Abstract

The popularity of intelligent devices provides straightforward access to the Internet and online social networks. However, the quick and easy data updates from networks also benefit the risk spreading, such as rumor, malware, or computer viruses. To this end, this article studies the problem of source detection, which is to infer the source node out of an aftermath of a cascade, that is, the observed infected graph G N of the network at some time. Prior arts have adopted various statistical quantities such as degree, distance, or infection size to reflect the structural centrality of the source. In this article, we propose a new metric that we call the infected tree entropy (ITE), to utilize richer underlying structural features for source detection. Our idea of ITE is inspired by the conception of structural entropy [ 21 ], which demonstrated that the minimization of average bits to encode the network structures with different partitions is the principle for detecting the natural or true structures in real-world networks. Accordingly, our proposed ITE based estimator for the source tries to minimize the coding of network partitions brought by the infected tree rooted at all the potential sources, thus minimizing the structural deviation between the cascades from the potential sources and the actual infection process included in G N . On polynomially growing geometric trees, with increasing tree heterogeneity, the ITE estimator remarkably yields more reliable detection under only moderate infection sizes, and returns an asymptotically complete detection.

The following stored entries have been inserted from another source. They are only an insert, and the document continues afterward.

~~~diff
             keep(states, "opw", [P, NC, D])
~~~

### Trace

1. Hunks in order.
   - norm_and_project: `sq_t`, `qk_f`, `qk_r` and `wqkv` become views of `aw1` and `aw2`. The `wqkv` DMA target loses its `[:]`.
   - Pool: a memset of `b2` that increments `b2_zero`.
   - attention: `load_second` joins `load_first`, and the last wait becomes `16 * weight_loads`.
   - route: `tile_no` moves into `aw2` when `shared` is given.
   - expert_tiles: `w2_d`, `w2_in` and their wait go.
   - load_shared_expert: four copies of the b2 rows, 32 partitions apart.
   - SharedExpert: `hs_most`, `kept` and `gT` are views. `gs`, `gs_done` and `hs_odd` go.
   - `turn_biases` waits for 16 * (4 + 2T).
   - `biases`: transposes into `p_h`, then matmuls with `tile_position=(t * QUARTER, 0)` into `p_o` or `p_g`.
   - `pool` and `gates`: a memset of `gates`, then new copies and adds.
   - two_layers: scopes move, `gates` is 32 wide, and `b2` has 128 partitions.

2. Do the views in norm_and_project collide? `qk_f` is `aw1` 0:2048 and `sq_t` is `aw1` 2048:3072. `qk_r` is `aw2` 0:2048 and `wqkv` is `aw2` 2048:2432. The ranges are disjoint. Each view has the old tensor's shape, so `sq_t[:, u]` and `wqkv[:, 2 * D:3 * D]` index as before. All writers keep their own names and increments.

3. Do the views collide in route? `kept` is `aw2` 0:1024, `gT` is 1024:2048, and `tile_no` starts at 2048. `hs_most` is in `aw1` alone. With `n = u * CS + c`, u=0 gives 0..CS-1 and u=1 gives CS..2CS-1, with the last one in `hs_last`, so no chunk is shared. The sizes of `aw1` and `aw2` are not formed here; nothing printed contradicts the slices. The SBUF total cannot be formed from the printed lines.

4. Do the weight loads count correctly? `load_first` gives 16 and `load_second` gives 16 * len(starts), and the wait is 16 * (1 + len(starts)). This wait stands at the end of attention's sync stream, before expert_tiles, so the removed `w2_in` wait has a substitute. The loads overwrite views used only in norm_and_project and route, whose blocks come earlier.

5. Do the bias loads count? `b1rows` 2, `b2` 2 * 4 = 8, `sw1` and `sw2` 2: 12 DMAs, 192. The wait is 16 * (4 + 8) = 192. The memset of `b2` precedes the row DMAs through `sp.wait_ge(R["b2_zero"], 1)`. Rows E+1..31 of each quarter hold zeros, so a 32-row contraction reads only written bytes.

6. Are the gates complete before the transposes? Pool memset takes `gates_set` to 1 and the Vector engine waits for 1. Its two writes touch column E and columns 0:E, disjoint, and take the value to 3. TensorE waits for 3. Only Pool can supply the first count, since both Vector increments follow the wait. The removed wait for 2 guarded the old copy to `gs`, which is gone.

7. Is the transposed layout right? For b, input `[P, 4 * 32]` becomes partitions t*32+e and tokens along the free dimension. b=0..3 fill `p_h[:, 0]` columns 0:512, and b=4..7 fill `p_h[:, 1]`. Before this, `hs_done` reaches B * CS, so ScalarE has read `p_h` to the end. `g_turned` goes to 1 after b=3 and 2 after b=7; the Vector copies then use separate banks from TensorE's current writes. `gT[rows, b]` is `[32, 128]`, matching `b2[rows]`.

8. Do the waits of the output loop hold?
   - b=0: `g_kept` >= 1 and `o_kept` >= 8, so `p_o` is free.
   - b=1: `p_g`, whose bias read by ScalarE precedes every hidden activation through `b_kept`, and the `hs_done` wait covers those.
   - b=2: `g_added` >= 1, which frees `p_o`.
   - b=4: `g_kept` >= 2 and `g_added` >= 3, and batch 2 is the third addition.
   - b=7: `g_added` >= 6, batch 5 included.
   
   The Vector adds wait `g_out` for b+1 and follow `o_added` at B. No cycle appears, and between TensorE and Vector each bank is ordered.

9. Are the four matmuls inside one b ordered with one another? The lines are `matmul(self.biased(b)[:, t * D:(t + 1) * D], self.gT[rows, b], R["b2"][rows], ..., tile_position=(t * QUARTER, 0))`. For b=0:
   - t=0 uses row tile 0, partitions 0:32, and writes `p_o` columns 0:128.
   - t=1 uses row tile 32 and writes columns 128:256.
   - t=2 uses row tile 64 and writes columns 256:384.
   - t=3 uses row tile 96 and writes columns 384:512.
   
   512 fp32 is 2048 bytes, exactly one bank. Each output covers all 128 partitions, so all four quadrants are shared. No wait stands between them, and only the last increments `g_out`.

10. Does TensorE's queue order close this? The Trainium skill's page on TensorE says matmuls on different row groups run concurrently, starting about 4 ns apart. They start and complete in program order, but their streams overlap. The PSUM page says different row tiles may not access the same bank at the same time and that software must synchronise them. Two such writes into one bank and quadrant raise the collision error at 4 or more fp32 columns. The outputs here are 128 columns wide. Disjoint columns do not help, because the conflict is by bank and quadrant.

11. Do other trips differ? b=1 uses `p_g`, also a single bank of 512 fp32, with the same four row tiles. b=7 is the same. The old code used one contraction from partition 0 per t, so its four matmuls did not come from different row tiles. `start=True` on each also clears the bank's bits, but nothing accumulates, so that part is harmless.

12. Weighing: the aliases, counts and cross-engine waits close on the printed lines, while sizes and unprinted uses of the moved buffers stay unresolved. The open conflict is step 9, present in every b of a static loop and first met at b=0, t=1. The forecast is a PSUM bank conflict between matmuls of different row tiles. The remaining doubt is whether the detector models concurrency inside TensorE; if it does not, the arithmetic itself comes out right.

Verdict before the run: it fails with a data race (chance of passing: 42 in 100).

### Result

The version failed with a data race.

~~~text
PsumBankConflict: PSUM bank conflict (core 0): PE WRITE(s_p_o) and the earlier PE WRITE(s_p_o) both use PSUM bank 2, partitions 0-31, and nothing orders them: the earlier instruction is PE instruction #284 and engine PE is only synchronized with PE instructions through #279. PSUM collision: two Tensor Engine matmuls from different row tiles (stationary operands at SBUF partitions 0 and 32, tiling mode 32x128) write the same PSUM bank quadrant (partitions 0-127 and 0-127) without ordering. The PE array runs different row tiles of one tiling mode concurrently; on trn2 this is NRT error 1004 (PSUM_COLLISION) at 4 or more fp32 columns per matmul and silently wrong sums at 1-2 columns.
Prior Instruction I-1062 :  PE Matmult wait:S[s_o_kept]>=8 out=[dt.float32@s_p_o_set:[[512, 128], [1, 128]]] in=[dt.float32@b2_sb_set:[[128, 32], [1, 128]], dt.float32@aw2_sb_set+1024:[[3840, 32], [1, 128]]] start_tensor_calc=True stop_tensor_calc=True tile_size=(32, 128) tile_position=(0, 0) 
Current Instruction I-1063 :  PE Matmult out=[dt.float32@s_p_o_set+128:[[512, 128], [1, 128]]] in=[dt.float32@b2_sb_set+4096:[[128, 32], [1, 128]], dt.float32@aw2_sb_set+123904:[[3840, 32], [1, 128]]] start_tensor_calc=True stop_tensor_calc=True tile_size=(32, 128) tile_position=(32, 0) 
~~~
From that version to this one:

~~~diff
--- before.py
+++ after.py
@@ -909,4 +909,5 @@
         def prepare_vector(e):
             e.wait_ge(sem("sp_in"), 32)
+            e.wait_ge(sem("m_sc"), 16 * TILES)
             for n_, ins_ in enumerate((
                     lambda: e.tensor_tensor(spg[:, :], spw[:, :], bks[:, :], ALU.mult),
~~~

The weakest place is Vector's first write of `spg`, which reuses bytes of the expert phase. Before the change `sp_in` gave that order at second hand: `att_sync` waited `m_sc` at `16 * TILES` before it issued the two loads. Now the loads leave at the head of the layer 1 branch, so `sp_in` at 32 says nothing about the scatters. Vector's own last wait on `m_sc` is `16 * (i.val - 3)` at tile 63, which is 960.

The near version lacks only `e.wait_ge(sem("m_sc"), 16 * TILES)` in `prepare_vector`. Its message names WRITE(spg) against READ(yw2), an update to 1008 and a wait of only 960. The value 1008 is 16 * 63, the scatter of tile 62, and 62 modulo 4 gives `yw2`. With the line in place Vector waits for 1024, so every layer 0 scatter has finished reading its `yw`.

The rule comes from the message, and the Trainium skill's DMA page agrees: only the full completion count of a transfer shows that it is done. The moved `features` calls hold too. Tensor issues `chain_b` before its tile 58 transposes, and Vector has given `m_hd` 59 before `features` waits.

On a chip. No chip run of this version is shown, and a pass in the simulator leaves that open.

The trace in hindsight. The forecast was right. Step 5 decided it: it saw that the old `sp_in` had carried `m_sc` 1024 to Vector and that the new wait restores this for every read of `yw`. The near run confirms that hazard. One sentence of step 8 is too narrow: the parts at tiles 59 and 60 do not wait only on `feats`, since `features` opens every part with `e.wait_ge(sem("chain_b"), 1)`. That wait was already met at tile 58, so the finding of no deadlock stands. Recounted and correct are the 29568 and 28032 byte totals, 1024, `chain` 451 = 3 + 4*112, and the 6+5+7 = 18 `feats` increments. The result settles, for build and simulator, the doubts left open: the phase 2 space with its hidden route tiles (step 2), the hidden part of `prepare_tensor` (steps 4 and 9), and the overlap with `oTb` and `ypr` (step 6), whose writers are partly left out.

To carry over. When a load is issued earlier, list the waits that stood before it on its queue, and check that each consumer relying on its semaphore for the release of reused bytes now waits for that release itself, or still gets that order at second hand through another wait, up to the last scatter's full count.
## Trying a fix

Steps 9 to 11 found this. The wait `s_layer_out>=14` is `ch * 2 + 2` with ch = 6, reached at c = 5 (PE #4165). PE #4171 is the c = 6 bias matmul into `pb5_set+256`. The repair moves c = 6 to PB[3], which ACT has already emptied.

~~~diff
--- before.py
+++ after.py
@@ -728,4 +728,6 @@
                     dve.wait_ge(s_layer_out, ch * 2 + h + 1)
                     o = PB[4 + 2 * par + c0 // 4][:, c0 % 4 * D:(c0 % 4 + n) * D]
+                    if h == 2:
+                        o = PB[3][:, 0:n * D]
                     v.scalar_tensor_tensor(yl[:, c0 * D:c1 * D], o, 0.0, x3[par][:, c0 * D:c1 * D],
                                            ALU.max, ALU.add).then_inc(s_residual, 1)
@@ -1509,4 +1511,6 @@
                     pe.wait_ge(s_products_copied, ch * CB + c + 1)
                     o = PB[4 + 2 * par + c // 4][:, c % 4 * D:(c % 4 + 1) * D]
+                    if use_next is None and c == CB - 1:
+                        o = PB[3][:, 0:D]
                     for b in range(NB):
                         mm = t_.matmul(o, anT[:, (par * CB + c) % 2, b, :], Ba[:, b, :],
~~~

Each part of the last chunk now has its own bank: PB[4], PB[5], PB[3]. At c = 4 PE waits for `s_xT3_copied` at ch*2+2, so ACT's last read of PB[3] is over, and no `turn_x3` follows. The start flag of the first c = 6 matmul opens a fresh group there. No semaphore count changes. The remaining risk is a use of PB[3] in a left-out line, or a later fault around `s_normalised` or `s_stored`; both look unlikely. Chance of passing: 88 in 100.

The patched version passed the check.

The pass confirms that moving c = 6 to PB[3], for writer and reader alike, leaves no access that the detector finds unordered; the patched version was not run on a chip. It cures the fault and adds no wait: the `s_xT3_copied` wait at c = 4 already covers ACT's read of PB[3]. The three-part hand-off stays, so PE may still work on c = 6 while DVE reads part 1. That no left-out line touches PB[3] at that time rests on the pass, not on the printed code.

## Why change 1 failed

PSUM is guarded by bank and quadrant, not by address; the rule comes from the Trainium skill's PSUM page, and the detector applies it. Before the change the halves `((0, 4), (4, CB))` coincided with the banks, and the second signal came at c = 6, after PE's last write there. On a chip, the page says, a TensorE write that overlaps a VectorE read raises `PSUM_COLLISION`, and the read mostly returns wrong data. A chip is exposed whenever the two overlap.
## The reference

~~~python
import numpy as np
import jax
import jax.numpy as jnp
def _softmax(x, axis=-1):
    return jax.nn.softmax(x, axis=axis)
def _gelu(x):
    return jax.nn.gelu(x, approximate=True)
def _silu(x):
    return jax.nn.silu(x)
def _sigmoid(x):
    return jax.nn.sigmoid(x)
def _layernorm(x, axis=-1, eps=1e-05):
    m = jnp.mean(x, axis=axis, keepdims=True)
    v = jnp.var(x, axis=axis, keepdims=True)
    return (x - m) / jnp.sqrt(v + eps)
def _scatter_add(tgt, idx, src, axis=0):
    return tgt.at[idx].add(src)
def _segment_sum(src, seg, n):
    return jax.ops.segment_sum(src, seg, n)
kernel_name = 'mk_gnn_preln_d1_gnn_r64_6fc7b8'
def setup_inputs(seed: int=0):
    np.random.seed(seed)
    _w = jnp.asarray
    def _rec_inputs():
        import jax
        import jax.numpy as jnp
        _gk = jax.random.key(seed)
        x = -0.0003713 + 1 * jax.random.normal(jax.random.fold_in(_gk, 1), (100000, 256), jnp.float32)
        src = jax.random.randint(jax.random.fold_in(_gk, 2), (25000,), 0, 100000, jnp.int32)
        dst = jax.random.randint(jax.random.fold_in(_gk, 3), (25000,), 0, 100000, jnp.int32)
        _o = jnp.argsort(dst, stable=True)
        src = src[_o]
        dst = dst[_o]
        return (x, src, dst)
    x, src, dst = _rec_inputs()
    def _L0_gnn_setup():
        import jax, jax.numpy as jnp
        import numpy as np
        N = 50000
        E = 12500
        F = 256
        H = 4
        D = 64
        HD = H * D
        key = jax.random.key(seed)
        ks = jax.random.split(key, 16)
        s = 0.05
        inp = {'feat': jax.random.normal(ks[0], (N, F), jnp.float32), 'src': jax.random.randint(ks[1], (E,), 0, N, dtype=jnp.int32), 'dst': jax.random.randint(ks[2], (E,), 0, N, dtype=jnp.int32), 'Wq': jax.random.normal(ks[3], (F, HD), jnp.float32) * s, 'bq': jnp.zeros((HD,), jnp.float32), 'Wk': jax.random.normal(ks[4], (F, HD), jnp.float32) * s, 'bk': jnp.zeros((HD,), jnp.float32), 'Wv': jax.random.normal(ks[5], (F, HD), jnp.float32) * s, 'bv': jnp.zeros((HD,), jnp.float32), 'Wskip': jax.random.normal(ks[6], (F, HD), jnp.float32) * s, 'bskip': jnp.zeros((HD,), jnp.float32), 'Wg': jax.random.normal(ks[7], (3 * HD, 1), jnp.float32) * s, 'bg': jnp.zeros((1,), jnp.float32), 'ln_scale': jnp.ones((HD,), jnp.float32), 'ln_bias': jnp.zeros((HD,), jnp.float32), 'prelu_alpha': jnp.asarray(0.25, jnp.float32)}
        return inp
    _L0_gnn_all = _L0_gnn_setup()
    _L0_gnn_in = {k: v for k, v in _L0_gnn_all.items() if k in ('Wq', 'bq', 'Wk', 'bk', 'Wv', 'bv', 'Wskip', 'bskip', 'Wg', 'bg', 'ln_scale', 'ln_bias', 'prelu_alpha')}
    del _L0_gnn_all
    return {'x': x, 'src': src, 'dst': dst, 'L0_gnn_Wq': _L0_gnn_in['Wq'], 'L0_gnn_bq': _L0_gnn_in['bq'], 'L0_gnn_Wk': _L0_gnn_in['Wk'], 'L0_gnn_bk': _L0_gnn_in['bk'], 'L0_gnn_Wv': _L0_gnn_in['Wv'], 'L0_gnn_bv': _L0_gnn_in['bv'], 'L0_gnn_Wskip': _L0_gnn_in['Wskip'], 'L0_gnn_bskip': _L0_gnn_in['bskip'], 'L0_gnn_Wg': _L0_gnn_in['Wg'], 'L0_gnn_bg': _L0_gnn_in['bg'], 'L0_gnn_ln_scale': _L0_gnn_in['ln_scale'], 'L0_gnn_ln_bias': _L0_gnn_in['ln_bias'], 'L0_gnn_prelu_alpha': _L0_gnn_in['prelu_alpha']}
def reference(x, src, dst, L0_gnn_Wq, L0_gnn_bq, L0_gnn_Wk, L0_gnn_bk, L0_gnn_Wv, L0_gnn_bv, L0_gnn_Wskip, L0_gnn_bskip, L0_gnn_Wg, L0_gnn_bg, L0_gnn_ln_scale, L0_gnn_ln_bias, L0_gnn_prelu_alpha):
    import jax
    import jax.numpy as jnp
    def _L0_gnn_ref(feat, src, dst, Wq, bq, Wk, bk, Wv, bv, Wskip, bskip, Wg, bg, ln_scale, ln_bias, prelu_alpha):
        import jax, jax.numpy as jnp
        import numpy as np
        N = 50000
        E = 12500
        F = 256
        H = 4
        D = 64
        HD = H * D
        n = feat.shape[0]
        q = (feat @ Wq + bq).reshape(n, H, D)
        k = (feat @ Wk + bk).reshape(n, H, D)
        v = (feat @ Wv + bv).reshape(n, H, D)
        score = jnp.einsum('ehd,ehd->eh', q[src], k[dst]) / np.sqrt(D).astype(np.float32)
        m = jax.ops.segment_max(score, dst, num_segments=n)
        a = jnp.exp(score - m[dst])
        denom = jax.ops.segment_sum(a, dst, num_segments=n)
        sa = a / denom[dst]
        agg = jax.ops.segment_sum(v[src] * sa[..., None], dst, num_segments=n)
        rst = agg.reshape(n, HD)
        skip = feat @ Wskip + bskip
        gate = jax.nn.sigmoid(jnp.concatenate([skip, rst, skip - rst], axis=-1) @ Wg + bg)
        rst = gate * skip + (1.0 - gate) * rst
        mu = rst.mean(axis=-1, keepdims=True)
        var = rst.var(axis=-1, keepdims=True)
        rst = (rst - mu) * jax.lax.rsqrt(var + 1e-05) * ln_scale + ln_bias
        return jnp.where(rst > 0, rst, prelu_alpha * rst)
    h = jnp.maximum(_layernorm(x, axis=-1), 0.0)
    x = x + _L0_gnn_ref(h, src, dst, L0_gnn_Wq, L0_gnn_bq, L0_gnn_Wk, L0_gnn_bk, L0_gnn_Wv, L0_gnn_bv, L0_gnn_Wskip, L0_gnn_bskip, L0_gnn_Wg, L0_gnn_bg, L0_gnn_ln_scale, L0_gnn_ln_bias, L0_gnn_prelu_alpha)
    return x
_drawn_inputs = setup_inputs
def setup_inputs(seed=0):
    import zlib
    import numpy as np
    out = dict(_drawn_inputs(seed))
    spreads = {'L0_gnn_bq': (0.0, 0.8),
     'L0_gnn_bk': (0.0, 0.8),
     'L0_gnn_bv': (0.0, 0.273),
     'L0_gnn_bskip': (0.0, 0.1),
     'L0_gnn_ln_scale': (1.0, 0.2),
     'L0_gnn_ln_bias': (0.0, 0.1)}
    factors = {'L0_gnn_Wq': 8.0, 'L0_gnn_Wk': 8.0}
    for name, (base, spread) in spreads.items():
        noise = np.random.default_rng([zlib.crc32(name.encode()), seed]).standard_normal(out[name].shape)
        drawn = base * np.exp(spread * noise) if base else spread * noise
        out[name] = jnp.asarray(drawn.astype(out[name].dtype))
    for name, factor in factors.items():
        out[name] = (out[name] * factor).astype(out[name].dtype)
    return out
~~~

In contrast, for regular expanding trees, we still observe guaranteed detection probability of ITE estimator even with an infinite infection size, thanks to the degree regularity property. We also algorithmically realize the ITE based detection that enjoys linear time complexity via a message-passing scheme, and further extend it to general graphs. Extensive experiments on synthetic and real datasets confirm the superiority of ITE to the baselines. For example, ITE returns an accuracy of 85%, ranking the source among the top 10%, far exceeding 55% of the classic algorithm on scale-free networks.